## REQUIREMENT
Scan each line of the records for the word "prediction" and extract the ones that have it.
Start of GIVEN DATA
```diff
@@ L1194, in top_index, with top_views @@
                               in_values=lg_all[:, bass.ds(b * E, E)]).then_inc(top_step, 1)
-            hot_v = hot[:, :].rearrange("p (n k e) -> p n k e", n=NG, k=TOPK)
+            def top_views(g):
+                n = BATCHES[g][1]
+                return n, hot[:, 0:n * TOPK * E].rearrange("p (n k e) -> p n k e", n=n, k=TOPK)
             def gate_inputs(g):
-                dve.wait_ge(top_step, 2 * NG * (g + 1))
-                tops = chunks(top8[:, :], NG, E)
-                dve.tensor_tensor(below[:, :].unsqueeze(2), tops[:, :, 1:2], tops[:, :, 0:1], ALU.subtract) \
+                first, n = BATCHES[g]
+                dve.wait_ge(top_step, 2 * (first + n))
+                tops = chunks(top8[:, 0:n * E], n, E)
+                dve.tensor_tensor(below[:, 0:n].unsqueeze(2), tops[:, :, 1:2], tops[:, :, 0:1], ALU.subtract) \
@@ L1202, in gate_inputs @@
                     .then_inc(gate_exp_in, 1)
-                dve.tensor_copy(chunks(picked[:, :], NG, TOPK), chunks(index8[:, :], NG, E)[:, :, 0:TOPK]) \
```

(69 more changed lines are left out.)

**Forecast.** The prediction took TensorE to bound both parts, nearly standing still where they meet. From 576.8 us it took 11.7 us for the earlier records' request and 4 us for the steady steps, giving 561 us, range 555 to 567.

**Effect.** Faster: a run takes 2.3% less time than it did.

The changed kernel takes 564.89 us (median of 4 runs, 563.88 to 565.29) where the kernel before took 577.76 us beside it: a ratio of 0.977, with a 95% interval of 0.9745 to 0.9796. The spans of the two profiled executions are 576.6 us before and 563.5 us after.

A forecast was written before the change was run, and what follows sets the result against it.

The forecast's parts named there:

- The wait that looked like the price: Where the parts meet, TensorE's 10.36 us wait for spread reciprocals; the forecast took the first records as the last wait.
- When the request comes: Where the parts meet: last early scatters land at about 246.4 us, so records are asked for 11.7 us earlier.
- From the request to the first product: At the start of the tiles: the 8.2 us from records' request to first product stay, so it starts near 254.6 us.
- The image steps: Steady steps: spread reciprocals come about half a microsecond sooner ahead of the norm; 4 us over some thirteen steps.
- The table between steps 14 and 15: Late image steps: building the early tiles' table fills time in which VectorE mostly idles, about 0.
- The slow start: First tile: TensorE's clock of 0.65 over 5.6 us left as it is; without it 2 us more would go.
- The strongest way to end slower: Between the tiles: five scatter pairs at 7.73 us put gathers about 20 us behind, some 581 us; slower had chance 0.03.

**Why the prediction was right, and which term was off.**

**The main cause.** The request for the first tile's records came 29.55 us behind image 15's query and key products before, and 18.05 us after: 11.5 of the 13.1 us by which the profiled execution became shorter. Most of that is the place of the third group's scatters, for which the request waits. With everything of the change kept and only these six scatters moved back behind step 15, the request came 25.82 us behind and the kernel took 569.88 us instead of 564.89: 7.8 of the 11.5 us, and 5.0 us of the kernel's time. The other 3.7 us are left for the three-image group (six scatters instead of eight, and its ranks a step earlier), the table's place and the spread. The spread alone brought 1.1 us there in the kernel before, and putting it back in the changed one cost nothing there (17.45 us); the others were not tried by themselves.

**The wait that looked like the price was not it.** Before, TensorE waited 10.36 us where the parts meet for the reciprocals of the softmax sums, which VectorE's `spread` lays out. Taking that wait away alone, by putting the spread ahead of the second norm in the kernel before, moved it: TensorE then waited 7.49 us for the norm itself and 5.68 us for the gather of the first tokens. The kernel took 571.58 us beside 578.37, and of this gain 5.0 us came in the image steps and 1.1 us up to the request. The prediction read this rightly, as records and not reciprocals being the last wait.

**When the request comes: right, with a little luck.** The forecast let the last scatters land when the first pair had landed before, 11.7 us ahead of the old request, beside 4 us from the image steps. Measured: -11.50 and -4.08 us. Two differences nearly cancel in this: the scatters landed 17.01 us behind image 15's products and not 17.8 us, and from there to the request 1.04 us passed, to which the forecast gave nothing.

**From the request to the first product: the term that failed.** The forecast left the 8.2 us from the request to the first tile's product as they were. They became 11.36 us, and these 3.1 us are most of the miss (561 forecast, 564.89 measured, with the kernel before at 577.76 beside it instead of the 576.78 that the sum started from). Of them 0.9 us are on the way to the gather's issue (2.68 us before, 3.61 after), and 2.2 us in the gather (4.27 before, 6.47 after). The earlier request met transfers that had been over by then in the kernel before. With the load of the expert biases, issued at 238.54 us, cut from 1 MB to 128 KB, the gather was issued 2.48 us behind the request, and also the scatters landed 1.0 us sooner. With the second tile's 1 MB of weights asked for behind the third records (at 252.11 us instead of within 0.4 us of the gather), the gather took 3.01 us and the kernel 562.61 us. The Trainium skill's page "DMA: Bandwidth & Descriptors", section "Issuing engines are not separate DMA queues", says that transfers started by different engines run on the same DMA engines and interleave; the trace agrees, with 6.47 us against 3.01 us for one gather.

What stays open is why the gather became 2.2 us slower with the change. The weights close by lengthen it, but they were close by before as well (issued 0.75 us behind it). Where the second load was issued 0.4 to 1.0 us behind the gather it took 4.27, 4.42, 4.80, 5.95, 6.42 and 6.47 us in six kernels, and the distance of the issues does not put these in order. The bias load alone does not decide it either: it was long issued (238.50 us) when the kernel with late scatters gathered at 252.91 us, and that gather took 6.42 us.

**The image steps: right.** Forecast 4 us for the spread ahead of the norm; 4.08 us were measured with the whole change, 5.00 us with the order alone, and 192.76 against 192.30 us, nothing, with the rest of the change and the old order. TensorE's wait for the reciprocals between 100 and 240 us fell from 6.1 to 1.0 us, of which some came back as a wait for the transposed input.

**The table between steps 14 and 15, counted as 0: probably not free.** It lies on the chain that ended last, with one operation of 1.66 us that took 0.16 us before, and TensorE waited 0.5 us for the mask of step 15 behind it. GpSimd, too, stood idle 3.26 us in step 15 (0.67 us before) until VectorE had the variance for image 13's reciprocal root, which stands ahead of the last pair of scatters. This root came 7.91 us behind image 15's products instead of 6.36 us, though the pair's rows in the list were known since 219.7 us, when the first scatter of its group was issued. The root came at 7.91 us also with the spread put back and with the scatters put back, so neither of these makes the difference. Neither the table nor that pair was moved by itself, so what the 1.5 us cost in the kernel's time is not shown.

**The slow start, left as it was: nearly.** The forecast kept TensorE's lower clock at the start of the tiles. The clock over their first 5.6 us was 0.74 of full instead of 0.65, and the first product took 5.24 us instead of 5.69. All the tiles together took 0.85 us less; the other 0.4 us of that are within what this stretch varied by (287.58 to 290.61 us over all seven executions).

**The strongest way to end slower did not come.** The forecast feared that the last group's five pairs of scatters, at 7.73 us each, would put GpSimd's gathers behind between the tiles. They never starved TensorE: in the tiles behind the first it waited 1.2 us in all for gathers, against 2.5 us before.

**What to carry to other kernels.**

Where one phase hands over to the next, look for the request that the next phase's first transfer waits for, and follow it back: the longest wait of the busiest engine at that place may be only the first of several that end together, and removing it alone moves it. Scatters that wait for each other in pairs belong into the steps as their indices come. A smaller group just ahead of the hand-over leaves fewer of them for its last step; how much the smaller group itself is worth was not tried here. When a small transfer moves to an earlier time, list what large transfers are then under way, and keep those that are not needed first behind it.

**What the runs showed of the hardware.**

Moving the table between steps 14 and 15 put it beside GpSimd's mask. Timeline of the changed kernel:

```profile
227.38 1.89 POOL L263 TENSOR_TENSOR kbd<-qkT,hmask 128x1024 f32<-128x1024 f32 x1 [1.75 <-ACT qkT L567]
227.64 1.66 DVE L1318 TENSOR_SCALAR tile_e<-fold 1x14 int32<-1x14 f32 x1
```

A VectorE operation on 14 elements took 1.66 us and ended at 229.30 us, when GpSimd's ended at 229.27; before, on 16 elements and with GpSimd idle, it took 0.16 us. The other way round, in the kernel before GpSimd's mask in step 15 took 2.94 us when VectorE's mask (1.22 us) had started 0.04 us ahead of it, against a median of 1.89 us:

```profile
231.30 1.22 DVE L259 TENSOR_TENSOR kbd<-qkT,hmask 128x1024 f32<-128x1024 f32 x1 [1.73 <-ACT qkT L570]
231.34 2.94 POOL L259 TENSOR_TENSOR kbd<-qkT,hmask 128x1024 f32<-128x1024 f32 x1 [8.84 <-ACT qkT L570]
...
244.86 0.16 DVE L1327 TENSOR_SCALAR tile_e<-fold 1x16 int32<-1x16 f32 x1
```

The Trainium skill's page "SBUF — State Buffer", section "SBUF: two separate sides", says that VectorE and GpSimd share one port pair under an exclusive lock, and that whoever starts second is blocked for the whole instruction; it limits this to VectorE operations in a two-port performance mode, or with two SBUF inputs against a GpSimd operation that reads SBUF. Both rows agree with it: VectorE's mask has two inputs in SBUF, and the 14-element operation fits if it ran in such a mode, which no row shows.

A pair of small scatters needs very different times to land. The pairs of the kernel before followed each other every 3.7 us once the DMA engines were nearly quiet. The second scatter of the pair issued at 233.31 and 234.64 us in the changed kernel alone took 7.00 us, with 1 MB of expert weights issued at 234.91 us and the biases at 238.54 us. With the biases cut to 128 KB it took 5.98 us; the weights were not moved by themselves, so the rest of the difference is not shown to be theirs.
End of GIVEN DATA
## ANSWER SECTION
**Forecast.** The prediction took TensorE to bound both parts, nearly standing still where they meet. From 576.8 us it took 11.7 us for the earlier records' request and 4 us for the steady steps, giving 561 us, range 555 to 567.
**Why the prediction was right, and which term was off.**
**The wait that looked like the price was not it.** Before, TensorE waited 10.36 us where the parts meet for the reciprocals of the softmax sums, which VectorE's `spread` lays out. Taking that wait away alone, by putting the spread ahead of the second norm in the kernel before, moved it: TensorE then waited 7.49 us for the norm itself and 5.68 us for the gather of the first tokens. The kernel took 571.58 us beside 578.37, and of this gain 5.0 us came in the image steps and 1.1 us up to the request. The prediction read this rightly, as records and not reciprocals being the last wait.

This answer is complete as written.